> _Exercise objective_
Using the records below, filter out every line that lacks "SLOTS" and copy the rest.

> _Stored entries_
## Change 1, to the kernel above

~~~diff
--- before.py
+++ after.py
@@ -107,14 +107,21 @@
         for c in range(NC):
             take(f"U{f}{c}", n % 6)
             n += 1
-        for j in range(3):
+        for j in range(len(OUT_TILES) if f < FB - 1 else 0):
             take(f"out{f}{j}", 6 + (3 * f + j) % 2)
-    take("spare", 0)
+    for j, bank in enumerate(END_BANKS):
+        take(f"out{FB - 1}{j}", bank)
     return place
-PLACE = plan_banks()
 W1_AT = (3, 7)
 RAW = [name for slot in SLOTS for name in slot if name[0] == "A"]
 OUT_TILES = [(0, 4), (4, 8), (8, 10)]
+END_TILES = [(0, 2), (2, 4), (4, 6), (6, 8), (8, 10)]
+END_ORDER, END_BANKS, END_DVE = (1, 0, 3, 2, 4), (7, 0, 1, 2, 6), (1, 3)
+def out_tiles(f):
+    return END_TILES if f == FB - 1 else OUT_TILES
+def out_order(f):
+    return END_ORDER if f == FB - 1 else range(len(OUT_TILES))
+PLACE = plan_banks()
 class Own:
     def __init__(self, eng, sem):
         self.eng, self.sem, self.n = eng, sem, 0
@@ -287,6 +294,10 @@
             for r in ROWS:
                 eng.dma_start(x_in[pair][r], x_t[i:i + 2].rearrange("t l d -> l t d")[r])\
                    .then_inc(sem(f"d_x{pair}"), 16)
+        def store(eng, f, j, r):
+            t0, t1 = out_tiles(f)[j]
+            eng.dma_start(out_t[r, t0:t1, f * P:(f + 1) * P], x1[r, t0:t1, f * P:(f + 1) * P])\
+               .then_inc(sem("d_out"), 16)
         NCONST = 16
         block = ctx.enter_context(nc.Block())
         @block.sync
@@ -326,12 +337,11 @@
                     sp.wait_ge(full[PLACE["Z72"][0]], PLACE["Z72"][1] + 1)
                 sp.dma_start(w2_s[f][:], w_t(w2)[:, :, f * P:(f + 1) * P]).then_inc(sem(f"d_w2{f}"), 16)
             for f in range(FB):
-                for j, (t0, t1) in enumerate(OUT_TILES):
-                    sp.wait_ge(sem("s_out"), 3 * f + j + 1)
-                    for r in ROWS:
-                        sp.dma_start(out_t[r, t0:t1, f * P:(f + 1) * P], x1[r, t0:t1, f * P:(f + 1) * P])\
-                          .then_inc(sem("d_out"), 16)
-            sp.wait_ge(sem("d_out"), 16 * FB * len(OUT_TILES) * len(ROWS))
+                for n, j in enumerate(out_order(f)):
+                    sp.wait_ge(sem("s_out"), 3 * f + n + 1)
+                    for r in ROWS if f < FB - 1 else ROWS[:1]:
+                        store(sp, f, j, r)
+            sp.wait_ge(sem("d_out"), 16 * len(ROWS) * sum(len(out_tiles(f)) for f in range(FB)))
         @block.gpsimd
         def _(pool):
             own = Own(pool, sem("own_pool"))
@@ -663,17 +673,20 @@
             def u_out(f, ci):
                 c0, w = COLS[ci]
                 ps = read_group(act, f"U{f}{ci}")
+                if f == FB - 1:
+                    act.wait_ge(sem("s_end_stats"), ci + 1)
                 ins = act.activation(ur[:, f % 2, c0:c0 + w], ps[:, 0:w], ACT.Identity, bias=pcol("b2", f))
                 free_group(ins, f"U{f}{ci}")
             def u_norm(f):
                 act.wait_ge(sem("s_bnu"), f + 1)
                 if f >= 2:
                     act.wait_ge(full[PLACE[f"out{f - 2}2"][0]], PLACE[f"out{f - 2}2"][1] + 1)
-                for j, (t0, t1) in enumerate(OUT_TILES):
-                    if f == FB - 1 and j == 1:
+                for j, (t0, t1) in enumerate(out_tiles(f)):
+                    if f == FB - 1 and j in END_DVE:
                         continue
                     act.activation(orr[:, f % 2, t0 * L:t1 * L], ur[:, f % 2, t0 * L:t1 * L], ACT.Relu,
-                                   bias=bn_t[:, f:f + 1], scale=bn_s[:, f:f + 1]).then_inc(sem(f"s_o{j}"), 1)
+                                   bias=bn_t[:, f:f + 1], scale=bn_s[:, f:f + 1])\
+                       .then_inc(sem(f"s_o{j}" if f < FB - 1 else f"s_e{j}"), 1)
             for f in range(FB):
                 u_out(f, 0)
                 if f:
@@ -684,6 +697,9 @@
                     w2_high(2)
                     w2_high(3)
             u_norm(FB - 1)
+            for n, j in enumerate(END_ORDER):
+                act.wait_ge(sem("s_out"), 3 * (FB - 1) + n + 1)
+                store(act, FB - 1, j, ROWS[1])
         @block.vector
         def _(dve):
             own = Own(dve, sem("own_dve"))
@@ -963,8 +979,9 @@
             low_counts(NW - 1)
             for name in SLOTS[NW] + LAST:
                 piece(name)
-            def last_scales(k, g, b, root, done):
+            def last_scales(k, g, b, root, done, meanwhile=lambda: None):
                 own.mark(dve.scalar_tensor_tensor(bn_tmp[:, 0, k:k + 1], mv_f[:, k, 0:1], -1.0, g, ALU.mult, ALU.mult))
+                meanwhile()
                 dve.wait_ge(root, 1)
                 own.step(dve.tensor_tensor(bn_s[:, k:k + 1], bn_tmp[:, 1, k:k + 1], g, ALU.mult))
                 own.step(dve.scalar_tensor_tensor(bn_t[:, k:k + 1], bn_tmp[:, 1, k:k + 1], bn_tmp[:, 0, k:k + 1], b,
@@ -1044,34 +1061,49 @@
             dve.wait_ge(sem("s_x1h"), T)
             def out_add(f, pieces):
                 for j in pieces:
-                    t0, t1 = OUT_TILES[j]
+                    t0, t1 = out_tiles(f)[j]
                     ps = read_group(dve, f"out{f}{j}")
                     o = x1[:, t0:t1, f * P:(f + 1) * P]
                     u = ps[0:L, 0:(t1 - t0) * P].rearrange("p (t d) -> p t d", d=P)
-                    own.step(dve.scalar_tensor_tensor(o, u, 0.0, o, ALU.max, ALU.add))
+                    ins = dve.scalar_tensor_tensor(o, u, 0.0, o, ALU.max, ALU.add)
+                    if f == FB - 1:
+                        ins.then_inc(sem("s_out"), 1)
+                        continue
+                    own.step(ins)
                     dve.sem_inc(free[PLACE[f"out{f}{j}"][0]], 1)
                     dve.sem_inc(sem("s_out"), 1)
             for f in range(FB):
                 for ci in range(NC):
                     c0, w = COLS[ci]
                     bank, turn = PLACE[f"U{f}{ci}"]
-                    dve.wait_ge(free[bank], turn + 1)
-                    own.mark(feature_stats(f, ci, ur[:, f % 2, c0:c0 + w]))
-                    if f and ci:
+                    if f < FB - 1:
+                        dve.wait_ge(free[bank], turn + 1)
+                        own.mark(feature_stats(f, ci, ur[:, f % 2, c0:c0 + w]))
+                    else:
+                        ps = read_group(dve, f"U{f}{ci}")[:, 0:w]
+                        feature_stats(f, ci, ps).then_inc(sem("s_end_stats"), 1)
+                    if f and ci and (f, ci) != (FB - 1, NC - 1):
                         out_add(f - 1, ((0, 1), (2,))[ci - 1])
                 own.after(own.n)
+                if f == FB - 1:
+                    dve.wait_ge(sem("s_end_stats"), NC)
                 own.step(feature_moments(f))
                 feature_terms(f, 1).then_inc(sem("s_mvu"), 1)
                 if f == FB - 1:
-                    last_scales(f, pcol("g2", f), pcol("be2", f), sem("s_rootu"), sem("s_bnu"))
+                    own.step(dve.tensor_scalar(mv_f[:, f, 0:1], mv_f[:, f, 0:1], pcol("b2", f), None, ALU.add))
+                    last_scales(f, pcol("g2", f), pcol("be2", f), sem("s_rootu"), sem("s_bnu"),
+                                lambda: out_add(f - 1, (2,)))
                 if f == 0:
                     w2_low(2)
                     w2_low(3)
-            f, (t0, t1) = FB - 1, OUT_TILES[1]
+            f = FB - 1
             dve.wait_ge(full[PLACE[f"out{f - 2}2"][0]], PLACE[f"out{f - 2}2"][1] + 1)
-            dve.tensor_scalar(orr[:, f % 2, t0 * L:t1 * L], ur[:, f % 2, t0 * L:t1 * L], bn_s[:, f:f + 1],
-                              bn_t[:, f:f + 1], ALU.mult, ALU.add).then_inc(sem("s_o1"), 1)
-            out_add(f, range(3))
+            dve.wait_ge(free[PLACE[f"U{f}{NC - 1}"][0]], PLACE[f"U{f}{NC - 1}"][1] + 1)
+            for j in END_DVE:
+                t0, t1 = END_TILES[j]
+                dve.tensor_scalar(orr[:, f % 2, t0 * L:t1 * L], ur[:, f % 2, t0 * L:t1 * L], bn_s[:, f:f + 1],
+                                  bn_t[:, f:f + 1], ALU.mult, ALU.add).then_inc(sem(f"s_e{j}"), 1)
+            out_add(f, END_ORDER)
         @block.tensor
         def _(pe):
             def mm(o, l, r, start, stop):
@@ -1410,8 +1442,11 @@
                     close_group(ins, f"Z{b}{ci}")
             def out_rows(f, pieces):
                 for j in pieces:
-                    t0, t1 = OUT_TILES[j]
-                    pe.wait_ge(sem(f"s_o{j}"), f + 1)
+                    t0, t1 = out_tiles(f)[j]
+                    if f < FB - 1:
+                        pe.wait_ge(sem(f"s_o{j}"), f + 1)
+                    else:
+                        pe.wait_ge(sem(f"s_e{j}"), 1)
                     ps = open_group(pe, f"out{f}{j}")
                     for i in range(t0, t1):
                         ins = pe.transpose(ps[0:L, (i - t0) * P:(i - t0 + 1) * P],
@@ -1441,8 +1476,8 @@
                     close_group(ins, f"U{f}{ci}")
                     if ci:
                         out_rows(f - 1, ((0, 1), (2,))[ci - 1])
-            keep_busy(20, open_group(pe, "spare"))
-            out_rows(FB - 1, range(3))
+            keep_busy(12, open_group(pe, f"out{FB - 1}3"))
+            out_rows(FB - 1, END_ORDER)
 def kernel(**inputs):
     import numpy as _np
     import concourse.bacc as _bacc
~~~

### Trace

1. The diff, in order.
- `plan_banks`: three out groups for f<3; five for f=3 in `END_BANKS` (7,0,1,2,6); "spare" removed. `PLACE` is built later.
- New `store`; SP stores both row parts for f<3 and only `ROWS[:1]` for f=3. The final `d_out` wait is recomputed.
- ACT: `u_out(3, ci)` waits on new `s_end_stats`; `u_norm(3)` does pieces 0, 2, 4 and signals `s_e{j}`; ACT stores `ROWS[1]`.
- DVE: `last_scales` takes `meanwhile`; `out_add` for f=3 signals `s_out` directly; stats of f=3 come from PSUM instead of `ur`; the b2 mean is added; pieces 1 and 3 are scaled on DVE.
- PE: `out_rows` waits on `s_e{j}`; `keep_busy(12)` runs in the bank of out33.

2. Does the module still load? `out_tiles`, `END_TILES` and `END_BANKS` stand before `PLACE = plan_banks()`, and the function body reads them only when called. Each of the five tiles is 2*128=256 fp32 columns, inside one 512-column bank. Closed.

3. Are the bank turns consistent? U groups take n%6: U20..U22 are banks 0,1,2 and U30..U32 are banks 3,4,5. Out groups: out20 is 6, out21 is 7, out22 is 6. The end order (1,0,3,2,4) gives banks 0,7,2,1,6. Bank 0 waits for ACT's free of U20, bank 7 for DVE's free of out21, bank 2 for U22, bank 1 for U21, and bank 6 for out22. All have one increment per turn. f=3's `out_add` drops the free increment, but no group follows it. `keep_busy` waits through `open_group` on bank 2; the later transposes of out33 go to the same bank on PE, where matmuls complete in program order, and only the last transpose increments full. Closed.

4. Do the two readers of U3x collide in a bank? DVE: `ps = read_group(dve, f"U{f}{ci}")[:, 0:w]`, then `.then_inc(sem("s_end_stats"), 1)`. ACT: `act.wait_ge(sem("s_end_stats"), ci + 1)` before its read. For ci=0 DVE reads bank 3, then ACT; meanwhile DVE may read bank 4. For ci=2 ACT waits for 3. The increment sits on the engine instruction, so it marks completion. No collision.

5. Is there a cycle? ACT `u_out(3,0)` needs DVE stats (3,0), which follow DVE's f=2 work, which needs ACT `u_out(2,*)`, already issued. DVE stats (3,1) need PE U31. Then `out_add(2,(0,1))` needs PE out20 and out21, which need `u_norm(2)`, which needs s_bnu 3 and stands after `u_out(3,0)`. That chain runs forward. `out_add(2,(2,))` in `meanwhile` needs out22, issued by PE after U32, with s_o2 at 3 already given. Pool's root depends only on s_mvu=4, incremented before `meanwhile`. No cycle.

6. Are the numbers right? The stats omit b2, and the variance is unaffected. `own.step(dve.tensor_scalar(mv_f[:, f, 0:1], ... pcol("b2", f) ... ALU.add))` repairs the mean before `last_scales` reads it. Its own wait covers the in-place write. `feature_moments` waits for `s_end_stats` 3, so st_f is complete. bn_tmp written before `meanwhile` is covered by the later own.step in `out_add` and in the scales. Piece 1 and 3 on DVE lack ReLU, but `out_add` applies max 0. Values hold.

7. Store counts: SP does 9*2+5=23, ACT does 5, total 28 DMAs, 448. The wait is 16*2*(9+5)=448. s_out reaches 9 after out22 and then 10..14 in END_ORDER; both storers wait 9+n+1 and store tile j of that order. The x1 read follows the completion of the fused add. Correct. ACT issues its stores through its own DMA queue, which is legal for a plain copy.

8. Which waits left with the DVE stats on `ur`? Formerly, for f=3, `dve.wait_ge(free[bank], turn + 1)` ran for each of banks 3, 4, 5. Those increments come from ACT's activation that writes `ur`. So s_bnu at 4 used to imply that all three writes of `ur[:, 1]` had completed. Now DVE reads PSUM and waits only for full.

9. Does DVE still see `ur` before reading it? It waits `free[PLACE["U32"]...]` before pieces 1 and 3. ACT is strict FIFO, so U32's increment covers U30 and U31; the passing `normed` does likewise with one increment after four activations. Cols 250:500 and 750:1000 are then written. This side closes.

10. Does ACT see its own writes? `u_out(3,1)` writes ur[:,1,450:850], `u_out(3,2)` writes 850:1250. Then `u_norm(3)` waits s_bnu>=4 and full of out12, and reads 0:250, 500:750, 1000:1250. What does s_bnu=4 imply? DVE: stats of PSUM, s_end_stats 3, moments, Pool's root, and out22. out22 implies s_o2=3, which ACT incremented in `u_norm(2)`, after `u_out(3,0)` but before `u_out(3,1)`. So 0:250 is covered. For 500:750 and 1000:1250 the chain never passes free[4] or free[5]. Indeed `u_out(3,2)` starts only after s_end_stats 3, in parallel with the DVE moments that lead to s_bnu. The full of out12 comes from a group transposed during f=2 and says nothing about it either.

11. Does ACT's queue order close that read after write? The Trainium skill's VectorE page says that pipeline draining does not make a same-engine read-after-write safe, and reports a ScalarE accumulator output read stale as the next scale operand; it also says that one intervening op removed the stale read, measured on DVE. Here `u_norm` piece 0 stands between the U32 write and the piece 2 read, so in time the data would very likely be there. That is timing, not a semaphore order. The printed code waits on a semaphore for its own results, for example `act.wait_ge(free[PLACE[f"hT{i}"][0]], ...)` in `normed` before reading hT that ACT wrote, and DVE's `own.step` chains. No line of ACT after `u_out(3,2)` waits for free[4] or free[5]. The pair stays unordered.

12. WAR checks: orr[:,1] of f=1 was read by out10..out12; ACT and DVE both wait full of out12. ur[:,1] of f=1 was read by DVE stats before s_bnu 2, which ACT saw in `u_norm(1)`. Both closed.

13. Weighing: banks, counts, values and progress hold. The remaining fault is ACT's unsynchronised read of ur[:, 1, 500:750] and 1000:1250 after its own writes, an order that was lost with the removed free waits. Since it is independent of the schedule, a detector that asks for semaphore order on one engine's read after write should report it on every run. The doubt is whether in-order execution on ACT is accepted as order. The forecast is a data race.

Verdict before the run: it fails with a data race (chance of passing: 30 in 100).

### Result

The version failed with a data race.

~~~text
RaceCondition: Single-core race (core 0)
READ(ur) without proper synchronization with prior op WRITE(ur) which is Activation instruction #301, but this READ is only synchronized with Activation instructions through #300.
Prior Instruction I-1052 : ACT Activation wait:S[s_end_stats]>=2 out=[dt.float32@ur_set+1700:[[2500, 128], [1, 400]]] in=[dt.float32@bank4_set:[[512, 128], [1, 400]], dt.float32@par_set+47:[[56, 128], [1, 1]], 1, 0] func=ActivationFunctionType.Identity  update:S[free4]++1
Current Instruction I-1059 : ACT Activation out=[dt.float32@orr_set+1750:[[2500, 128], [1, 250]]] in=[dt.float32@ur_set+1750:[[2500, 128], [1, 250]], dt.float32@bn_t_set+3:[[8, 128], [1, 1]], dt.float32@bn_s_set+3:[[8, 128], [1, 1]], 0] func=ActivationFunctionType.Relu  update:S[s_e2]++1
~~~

> _Response to the task_
 RAW = [name for slot in SLOTS for name in slot if name[0] == "A"]
             for name in SLOTS[NW] + LAST:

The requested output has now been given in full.